2020年8月18日火曜日

妻でも嫁でもない存在で義実家と対峙する方法

 今年もお盆の季節が来て、日に日に鬱屈としてくる。

コロナ禍の精神的な苦しみも相まって、余計に義実家に泊まるということが、耐えられない重圧としてのしかかかる。その上、夫はさなかに仕事が入っており、3日行くうち2日も家を空けるらしい。

行きたくない行きたくない行きたくない

前日に夫と衝突し、険悪なまま出発当日。冷蔵の生協の配達を受け取りたい私の希望さえ受け入れない夫は、さっさと私を置いて子どもらと車を発車させた。その行為には絶望したが、行かなくてよくなったことには歓喜していた。

3日間の一人時間。なんて平和でなんて精神安定!!

上の娘がティーンエイジャーになった今までの10年以上、年二回の長期宿泊、年二回の法事、GWのみならず連休となれば宿泊を強いられていた。休暇期間なのに義実家に行くことは全く休息にはならない。娯楽もない。夫がソファで寛ぎ居眠りする間、女しか料理しない台所に、食事のたびに長時間立つ。勝手のわからない不潔なキッチン、こうせねばならないと束縛された習わしの数々、深夜まで続く作業…私の精神は削られ続けていった。

もうこんなしんどいことはやらないでおこう。私も夫のように寛いで休んでいよう。そう思って何もしない嫁になってみた。しかし無言の圧力は続く。しないでいいよ、ゆっくりしてね、という言葉は始めから永遠にかけられることはない。とにかく行けば働くことが当然の雰囲気。しないでいる自分に罪悪感だけが降り積り、結局心はすり減っていく。

15年の結婚生活で初めてボイコットした義実家行き(置いていかれたのだが)。安寧はあったが、夜は一人で様々考えて、頭がさえて眠れない。思考に思考を重ね、夫とのLINEバトルも経て、ふとあるアイデアが浮かんだ。

報酬があればやれるかも。

夫は自分の両親の価値観や生き方を絶対的に肯定しているわけではない。でも、今更真っ向から否定する気もない。やれることはしてあげたい。おかしなことを言っていても優しく受け流し、実際には従わないがその場を取り繕い続けたいらしい。これは私の中には全くないやり方だし、これを夫の親だからと受入れて無償の奉仕をすることは、もうこれ以上私には不可能だった。だけどこれがギャラの出る仕事なら?義実家を仕事場と捉え義父母を顧客とみなせば夫の望みも叶えられるかも。はなから他人である。たまに泊まりで接客サービスをすると思えば、何を言われても腹も立たない。そこではもはや私は妻でも嫁でもない(私の中でだけだが)。報酬をもらって働く1人のヘルパーだか、家政婦だかなのだ。

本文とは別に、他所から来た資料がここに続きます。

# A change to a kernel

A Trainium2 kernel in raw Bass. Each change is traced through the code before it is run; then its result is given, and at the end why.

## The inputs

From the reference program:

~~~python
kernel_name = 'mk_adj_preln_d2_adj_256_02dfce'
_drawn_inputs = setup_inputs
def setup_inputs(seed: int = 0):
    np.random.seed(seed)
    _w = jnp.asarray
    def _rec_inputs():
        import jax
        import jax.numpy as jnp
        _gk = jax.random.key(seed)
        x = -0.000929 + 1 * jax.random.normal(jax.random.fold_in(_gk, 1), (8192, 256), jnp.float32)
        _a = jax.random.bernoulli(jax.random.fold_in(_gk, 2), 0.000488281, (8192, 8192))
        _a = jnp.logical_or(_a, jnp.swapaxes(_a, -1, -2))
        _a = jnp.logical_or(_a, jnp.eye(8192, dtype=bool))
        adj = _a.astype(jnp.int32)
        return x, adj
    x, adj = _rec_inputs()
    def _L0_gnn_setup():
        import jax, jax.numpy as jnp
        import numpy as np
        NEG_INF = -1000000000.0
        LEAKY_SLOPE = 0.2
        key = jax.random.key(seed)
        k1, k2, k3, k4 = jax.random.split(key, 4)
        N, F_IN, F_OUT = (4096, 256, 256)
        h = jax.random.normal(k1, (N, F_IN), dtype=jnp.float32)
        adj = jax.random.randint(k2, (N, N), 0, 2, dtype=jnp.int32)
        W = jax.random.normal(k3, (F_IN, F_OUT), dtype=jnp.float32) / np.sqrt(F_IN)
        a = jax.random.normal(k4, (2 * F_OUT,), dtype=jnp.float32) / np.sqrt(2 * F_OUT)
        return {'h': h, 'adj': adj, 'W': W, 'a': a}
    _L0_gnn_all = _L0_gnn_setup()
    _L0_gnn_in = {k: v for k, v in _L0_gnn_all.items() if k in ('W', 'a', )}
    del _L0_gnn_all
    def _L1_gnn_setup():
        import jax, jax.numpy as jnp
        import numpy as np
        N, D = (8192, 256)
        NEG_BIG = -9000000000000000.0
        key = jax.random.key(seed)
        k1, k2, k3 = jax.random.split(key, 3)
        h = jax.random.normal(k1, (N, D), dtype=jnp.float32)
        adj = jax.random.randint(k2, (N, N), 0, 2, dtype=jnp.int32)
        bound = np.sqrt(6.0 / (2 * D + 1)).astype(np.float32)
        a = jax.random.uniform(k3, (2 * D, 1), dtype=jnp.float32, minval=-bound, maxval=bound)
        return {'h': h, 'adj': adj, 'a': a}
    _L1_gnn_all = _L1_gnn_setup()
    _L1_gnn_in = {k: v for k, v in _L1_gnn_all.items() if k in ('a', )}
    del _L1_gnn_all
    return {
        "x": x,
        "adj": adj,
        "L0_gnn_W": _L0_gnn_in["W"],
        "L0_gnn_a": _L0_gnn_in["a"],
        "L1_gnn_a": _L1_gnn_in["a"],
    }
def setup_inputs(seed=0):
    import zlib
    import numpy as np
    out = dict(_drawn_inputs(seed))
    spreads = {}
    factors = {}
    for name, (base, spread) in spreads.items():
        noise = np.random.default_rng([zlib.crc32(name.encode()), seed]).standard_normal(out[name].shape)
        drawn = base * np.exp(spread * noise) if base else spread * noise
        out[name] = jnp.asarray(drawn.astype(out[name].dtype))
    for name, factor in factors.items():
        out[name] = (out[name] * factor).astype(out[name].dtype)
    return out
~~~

そう思った途端、嘘のように心が軽くなった。子どもでもそうだが、ご褒美をもらえるとそれだけで頑張れるのは真理だと思った。夫から与えられている普段の食費や住居費がそれにあたるだろうという論説はここでは意味を為さない。義実家と対峙することに対する対価というピンポイントにこそ、私たち夫婦の間では解決の糸口があった。

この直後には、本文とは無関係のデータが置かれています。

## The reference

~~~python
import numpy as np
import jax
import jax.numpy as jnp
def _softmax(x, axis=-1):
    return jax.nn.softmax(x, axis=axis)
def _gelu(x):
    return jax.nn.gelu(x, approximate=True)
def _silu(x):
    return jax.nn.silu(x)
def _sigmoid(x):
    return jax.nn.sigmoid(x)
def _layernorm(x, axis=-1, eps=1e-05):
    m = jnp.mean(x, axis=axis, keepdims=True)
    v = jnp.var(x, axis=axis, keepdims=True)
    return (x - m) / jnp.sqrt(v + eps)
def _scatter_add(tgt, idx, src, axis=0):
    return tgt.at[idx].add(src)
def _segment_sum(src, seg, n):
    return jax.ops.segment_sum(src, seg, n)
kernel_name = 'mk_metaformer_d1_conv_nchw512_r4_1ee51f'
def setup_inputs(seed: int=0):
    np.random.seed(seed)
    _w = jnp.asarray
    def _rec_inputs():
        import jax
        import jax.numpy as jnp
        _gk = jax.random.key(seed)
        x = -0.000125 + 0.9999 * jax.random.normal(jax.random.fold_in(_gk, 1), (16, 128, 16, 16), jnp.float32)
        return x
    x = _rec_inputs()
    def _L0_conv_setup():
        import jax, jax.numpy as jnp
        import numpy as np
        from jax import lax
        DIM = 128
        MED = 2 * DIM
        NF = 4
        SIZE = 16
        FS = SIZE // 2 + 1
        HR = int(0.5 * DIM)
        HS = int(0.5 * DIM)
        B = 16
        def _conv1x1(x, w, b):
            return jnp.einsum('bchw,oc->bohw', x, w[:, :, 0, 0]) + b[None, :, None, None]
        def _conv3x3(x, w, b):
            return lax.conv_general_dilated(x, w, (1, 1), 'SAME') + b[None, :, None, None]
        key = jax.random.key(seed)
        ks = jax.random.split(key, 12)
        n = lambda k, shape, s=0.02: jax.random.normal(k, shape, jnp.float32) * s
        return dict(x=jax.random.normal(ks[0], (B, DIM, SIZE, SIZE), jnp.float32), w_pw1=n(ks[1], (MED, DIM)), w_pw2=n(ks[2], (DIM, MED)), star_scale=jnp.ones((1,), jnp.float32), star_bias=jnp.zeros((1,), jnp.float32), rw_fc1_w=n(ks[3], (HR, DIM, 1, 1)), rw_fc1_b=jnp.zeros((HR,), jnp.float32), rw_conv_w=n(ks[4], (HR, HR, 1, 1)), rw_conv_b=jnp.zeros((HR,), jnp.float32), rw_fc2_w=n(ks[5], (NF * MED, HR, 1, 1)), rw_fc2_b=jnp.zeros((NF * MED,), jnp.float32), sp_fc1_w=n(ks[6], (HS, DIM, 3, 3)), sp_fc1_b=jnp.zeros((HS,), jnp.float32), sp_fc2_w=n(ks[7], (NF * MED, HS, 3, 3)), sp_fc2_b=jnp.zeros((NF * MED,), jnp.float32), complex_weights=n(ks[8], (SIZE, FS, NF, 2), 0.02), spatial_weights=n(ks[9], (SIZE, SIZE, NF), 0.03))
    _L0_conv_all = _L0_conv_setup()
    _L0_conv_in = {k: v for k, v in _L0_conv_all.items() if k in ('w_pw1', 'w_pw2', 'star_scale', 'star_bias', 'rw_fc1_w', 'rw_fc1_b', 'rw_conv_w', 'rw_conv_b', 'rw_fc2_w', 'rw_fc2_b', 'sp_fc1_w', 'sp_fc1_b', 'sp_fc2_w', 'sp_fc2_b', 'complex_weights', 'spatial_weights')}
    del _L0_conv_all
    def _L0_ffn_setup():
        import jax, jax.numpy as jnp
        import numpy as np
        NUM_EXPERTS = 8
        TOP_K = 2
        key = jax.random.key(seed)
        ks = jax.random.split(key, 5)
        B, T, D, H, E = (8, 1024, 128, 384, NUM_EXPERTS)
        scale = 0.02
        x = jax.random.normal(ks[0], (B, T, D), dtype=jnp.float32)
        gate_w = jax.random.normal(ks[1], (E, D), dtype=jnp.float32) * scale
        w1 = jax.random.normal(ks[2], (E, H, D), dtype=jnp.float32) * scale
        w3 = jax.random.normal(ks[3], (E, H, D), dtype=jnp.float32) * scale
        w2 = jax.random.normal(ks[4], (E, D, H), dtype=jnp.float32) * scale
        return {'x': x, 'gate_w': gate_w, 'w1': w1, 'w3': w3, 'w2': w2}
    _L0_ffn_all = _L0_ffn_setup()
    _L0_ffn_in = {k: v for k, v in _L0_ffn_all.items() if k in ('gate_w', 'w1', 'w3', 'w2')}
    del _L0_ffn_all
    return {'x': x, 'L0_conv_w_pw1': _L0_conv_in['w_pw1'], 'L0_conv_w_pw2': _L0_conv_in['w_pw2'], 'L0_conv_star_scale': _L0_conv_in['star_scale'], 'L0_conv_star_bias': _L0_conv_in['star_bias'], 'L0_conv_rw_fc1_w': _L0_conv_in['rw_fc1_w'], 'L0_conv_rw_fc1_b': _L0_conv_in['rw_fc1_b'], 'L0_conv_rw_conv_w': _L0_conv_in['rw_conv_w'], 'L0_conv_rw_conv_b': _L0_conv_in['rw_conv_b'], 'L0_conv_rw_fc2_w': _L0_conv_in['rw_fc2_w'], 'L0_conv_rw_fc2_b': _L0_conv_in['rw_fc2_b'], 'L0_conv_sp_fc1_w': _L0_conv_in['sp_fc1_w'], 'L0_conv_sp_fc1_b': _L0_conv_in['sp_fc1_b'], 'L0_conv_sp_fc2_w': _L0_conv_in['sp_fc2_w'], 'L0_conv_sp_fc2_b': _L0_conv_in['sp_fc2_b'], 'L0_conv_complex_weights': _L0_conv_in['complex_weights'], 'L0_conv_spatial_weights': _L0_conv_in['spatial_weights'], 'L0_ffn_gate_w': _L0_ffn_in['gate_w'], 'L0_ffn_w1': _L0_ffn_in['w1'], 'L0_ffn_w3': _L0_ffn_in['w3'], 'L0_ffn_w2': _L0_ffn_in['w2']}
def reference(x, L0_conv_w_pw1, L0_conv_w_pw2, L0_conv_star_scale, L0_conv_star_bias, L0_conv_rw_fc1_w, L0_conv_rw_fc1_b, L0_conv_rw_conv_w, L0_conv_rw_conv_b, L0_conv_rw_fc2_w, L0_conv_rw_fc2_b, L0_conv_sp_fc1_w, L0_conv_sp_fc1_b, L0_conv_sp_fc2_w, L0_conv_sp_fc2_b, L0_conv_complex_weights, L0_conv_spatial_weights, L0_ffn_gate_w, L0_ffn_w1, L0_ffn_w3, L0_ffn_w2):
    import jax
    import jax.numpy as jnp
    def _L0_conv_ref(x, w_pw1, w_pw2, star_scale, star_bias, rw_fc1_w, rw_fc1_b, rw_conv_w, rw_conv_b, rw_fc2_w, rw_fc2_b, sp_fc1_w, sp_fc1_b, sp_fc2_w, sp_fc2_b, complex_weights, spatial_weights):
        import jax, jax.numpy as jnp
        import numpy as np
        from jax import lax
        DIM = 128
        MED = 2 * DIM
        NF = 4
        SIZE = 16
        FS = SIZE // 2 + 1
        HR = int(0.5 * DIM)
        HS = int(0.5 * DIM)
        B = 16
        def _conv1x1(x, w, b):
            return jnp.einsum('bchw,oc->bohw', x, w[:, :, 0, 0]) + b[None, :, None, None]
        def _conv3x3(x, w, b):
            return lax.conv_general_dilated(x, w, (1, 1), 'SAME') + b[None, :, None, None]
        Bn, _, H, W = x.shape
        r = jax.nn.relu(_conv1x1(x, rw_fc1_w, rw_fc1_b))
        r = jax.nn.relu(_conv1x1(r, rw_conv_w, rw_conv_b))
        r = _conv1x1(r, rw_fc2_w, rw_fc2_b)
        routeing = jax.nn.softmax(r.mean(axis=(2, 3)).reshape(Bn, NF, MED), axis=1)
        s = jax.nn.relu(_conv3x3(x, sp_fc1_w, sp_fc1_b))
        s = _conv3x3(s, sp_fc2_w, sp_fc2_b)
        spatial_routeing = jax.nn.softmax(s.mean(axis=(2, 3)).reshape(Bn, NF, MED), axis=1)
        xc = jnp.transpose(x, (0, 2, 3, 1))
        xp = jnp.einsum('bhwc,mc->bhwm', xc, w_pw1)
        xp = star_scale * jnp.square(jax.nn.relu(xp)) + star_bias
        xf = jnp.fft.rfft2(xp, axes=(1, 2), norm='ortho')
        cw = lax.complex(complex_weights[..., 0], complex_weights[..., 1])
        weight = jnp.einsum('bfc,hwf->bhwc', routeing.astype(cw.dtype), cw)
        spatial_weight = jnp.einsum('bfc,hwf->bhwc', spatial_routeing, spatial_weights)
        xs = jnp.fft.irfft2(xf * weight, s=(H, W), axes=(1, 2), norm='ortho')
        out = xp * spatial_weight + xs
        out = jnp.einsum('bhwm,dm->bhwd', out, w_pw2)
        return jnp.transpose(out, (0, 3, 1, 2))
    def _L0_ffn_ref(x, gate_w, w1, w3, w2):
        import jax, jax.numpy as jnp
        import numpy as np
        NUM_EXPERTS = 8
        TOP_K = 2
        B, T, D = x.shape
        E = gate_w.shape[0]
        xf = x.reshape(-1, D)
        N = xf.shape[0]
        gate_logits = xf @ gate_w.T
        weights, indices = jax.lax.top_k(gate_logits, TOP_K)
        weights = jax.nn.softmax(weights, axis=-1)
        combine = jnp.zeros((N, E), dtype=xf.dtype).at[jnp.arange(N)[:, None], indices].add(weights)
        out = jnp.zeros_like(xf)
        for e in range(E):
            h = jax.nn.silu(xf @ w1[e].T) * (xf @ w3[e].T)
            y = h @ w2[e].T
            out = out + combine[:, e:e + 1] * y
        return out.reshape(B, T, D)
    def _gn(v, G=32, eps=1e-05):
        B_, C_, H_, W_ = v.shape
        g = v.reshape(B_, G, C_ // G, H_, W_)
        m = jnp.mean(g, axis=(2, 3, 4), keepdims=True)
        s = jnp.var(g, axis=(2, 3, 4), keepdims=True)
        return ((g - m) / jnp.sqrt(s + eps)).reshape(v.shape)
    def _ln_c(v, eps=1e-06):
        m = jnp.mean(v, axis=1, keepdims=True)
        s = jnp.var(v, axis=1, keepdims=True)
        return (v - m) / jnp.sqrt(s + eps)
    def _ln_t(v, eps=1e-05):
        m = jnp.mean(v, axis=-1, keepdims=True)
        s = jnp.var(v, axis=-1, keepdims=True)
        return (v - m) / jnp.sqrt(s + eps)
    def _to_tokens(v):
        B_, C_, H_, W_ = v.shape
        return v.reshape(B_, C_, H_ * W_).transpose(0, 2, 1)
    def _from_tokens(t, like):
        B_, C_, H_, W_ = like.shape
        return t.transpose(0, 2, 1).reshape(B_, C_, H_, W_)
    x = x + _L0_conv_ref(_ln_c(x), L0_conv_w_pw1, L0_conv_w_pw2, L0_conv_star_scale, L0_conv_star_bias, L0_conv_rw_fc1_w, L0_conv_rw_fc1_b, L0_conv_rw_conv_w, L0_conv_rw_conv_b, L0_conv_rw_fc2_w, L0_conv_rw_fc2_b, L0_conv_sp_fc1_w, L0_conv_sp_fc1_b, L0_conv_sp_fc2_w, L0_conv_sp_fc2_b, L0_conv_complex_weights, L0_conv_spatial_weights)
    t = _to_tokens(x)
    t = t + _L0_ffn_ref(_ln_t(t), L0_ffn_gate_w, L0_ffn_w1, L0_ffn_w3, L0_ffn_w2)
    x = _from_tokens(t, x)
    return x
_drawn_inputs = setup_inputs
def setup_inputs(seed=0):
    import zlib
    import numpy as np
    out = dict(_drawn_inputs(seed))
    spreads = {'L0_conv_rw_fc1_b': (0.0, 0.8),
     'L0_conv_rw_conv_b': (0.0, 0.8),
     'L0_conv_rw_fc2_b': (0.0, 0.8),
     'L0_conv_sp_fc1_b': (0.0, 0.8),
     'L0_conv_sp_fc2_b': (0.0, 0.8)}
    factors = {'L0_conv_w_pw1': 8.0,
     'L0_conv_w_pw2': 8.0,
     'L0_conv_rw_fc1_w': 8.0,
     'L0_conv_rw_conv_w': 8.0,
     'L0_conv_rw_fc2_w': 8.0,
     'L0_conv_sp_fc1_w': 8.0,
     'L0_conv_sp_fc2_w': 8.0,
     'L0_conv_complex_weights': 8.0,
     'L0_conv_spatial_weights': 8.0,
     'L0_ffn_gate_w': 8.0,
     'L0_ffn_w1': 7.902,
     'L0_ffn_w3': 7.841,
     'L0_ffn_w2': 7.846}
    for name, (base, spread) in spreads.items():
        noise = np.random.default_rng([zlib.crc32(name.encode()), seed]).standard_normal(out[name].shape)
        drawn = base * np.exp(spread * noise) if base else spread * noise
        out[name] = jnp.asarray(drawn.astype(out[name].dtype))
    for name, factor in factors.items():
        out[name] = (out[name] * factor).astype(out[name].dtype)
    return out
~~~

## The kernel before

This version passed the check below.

私は夫と結婚し、子どもを産んで、無償の愛で家庭を築いてきた。その4人こそが私の家庭だ。義実家の娘でもなければ、嫁と言われるのも違和感甚だしい。結婚した瞬間から下の名前を呼び捨てにする義父には嫌悪すら覚える。それでもなお、同じ他人にずっと尽くさねばならないのなら、もうこれは雇用でしかない。依頼者は夫だ。夫から私が勤労した相当の時間と報酬を、その都度必ず受け取るのだ。

ワクワクしながら報酬契約書を作った。義実家での仕事の効率化アイデアも次々に浮かんでくる。なぜもっと早くこうしなかったんだろう。これでなにもかも円満に収まったのに。

これからは張り切って義実家と対峙出来そうだ。妻でも嫁でもなく、報酬を楽しみに働く1人の人間として。












0 件のコメント:

コメントを投稿

がんができて。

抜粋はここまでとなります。